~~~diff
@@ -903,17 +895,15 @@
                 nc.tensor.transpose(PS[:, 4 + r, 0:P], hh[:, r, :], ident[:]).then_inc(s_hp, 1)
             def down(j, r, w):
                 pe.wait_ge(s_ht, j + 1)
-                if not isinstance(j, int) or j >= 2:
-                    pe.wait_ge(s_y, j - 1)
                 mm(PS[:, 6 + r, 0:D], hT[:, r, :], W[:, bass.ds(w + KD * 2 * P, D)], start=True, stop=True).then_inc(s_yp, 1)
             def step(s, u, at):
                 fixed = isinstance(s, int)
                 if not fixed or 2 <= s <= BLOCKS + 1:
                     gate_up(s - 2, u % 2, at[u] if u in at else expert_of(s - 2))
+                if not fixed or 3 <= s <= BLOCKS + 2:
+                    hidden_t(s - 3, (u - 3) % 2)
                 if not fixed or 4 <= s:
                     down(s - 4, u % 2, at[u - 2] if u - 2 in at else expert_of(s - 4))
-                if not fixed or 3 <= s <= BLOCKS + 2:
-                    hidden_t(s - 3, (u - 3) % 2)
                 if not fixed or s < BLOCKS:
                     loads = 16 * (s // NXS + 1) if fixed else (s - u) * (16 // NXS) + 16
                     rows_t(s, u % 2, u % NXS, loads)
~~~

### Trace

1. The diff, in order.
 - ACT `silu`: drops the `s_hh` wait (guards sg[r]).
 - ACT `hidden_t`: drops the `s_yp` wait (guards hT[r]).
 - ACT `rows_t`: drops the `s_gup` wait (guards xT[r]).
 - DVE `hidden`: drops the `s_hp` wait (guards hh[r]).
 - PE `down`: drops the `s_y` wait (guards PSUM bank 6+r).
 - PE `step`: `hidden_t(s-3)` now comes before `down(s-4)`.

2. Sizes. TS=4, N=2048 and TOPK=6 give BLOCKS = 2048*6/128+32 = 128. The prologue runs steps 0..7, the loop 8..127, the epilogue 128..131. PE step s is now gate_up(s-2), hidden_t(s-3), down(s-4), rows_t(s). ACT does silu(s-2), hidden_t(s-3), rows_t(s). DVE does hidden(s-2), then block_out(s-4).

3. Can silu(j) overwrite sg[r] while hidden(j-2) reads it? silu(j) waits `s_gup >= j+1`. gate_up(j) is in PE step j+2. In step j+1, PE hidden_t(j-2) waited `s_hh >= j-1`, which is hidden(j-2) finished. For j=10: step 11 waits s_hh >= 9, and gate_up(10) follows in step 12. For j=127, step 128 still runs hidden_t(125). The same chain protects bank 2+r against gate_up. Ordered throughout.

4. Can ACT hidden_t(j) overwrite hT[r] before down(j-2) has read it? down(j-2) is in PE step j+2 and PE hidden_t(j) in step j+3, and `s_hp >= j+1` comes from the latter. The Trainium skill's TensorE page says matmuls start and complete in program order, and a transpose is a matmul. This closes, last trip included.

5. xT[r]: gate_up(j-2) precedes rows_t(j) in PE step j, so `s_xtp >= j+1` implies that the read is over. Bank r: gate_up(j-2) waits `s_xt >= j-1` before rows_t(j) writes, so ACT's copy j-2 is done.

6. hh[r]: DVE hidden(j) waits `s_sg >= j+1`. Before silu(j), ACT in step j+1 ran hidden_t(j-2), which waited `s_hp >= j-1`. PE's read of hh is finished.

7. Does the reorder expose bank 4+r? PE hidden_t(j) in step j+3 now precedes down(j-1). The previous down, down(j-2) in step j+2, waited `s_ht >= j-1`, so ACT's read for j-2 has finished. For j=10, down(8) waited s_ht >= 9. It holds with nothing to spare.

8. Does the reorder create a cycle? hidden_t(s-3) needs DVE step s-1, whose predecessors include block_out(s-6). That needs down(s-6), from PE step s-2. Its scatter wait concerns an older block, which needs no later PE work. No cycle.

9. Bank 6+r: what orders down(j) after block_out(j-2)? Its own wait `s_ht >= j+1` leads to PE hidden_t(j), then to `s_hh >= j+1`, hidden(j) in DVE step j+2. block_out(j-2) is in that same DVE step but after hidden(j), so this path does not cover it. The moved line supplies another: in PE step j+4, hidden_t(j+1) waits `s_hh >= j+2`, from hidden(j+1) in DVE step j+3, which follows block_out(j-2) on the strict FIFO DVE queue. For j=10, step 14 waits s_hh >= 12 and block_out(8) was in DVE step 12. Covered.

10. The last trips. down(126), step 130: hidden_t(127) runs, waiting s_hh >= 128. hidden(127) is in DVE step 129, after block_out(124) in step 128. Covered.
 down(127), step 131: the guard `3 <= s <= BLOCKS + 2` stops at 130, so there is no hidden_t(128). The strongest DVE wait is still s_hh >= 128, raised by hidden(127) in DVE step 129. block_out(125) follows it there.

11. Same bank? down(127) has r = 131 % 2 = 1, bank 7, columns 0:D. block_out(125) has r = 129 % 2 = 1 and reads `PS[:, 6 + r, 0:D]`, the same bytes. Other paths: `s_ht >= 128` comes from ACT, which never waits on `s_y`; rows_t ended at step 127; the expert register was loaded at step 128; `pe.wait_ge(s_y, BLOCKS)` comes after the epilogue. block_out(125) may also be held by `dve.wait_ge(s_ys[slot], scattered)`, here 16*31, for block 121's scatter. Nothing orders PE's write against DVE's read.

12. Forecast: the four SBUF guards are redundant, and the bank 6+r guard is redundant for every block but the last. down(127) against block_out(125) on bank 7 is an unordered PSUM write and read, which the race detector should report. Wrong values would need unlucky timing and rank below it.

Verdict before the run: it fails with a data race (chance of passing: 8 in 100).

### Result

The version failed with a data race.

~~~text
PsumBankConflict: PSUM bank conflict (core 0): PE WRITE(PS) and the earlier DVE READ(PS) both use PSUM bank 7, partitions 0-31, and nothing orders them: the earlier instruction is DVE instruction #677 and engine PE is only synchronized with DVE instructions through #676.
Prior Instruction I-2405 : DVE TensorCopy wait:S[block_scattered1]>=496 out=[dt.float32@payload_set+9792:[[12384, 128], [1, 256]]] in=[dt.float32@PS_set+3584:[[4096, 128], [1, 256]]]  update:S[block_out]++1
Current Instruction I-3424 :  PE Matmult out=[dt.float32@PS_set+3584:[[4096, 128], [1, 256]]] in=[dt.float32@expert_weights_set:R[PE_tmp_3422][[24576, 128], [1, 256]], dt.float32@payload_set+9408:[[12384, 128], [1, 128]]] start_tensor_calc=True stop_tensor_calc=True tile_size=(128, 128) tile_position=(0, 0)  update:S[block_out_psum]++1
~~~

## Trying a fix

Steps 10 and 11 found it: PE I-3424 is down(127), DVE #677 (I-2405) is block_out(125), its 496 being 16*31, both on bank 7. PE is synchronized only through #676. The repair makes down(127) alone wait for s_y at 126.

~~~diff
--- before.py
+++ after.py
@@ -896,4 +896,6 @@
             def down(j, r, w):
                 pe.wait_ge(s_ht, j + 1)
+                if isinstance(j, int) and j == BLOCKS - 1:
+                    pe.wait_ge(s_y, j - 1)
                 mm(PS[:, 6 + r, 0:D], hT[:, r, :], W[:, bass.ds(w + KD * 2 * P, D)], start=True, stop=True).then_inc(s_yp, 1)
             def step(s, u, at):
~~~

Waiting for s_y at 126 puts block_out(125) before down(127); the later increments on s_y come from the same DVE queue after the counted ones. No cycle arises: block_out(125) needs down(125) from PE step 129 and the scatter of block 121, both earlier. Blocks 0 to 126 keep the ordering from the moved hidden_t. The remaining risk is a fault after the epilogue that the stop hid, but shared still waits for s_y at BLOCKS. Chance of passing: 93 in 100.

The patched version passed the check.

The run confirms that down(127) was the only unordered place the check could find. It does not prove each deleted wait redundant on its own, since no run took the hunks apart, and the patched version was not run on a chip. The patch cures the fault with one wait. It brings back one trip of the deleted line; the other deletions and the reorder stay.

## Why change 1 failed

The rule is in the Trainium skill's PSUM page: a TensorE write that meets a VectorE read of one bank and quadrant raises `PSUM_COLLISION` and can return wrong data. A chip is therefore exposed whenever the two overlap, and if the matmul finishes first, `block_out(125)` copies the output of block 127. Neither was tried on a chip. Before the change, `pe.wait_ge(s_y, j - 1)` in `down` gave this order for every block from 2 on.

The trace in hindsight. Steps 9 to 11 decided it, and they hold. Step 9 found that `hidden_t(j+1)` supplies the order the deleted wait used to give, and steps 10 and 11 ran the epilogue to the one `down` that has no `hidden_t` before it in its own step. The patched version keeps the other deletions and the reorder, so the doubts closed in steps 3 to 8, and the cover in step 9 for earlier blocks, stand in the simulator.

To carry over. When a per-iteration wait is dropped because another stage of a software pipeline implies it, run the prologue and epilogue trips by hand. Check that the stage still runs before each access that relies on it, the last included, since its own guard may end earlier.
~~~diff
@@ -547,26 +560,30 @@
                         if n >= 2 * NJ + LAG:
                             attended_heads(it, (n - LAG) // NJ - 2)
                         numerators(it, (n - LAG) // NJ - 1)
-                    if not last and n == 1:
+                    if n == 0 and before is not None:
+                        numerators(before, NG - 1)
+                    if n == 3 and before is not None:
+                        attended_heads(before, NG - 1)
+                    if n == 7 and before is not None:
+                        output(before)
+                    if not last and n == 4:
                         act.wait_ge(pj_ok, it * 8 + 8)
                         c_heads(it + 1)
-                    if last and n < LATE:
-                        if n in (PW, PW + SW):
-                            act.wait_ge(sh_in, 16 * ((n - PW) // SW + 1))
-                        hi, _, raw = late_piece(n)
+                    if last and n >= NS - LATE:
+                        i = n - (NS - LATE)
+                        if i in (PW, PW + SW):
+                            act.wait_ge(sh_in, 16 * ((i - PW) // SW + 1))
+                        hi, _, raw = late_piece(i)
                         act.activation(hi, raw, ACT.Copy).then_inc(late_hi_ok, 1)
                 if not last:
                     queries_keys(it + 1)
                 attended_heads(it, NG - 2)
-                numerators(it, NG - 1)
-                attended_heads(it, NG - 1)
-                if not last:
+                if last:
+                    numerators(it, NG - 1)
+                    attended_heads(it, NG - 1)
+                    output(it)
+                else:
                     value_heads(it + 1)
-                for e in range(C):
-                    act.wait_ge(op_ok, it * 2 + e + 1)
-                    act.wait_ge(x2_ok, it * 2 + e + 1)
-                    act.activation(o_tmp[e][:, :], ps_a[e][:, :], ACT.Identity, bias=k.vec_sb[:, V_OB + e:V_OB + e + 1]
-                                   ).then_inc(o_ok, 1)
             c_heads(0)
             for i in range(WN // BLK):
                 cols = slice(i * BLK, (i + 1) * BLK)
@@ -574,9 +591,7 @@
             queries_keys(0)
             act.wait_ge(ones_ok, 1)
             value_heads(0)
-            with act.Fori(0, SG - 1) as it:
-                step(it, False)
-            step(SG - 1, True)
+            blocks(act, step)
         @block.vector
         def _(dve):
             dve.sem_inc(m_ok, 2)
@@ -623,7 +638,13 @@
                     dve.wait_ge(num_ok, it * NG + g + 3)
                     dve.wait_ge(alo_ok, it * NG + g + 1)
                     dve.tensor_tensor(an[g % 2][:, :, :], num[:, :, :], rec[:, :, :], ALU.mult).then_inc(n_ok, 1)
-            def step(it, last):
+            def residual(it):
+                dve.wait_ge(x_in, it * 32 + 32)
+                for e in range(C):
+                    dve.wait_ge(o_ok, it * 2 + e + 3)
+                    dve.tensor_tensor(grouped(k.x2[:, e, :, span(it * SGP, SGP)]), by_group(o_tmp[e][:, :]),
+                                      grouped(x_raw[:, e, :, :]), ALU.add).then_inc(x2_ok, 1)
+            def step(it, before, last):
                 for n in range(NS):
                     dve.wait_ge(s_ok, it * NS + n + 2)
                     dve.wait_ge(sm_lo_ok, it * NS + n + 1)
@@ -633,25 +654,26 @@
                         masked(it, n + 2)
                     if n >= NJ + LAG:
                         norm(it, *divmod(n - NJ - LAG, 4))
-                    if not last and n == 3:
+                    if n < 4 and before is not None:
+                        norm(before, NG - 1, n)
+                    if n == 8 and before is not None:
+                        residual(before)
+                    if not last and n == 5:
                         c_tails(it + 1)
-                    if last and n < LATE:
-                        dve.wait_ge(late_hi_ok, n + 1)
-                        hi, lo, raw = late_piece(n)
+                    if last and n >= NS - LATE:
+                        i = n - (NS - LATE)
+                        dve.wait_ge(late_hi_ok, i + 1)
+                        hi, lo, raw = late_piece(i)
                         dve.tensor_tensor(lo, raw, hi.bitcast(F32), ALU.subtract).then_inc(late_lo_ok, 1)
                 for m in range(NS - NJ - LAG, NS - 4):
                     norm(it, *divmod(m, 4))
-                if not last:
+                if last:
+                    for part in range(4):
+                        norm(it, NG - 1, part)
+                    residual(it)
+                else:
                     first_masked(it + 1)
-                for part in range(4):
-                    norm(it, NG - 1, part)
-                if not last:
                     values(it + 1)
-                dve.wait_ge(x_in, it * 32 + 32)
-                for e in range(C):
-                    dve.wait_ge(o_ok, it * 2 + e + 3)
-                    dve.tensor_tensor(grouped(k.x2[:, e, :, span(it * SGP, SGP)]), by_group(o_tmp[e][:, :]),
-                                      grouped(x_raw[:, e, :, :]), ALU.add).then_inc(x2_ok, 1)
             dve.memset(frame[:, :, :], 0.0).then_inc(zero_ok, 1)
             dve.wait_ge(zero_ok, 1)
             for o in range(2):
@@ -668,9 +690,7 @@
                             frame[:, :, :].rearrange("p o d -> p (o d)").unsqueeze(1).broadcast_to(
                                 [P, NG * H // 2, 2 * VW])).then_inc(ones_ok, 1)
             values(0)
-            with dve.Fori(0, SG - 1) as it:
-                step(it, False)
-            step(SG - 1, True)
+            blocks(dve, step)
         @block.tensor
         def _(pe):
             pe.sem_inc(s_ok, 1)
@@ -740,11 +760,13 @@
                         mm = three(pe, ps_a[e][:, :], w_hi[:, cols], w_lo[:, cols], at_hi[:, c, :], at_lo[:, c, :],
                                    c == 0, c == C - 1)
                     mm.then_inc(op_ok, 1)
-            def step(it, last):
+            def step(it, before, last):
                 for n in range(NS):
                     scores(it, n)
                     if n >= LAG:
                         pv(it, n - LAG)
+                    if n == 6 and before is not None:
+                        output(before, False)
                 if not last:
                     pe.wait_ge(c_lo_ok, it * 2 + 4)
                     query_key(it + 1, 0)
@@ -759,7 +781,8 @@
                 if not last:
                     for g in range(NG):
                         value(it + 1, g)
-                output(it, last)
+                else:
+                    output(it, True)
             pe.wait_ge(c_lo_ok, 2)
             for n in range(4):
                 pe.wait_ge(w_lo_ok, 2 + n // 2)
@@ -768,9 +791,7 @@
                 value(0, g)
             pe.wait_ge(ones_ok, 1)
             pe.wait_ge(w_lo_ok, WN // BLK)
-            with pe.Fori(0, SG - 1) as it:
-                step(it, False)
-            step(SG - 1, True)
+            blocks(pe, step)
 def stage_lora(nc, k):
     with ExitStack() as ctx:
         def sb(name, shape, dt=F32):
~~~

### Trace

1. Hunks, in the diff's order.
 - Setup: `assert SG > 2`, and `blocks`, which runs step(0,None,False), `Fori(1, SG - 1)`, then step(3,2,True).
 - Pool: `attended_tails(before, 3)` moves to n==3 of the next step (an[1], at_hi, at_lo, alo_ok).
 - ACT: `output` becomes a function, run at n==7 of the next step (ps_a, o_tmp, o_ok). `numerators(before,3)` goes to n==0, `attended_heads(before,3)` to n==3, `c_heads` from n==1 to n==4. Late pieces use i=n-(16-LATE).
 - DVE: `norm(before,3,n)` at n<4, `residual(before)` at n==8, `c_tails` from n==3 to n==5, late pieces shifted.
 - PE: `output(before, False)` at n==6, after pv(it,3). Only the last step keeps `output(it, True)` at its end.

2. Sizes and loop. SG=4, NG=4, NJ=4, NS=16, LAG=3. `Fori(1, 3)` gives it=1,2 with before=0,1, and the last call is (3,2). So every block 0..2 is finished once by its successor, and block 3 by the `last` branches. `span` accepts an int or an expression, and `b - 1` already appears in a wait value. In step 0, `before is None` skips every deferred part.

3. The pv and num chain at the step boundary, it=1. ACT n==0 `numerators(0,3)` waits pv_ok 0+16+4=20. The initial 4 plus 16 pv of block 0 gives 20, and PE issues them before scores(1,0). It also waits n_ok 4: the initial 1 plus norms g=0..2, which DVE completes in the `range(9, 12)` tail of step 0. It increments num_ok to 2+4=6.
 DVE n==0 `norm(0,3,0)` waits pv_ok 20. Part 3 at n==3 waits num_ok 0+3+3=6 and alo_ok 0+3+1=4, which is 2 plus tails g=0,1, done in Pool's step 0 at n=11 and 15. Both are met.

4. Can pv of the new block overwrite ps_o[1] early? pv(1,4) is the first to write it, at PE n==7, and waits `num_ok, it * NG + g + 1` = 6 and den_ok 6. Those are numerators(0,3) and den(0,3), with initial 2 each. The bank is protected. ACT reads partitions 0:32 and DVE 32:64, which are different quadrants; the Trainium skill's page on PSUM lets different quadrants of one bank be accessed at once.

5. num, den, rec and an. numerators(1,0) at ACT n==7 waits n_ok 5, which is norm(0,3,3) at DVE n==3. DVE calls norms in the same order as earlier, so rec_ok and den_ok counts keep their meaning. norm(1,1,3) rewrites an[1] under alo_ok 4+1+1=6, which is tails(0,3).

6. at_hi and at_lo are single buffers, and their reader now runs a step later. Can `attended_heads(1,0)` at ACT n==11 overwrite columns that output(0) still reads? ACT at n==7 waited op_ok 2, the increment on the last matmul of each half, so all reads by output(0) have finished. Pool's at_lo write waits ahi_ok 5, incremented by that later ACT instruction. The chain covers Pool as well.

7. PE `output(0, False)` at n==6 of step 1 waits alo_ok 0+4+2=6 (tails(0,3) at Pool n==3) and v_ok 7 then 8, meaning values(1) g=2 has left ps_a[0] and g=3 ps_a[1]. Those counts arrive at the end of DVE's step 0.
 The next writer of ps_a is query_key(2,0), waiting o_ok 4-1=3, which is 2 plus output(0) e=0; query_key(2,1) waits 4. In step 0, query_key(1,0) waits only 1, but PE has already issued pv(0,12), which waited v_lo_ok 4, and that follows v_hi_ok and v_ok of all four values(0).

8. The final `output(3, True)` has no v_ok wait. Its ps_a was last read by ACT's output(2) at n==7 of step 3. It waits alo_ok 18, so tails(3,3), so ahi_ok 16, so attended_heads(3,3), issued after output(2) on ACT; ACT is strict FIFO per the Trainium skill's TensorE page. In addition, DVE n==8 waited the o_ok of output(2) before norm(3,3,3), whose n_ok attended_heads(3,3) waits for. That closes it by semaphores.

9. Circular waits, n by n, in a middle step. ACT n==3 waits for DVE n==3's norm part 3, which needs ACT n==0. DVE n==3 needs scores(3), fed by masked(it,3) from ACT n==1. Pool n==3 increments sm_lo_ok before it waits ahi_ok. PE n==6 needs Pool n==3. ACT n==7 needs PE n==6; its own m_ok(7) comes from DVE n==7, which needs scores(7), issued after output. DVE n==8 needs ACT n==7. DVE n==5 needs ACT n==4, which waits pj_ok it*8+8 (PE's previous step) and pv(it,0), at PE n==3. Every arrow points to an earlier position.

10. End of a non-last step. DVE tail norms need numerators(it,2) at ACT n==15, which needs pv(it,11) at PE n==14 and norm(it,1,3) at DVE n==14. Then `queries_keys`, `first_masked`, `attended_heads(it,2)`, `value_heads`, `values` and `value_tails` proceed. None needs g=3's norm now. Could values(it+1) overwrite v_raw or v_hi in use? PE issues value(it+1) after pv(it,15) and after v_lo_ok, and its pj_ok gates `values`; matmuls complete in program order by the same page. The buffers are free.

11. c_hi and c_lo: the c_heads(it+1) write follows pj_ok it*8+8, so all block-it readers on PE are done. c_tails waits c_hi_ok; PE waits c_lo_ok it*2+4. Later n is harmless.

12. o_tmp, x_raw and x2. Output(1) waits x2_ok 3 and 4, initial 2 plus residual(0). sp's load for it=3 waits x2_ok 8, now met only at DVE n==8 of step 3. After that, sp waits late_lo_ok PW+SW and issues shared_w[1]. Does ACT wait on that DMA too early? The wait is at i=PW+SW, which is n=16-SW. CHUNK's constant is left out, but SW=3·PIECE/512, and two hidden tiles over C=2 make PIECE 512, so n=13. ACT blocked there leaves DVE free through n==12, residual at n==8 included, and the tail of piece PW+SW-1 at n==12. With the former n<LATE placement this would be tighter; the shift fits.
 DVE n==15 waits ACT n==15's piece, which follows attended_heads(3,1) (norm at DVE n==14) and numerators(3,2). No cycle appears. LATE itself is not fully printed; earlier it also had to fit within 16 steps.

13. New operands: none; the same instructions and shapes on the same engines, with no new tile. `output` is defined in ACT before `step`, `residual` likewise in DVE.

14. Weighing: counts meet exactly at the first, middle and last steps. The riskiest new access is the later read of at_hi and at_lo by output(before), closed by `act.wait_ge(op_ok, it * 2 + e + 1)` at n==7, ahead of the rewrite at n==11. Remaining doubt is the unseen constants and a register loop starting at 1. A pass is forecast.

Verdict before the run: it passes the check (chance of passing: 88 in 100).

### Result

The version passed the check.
* * *
• Task requirements: Return each line above where the word "drops" shows up.

• Solution:
 - ACT `silu`: drops the `s_hh` wait (guards sg[r]).
 - ACT `hidden_t`: drops the `s_yp` wait (guards hT[r]).
 - ACT `rows_t`: drops the `s_gup` wait (guards xT[r]).
 - DVE `hidden`: drops the `s_hp` wait (guards hh[r]).
 - PE `down`: drops the `s_y` wait (guards PSUM bank 6+r).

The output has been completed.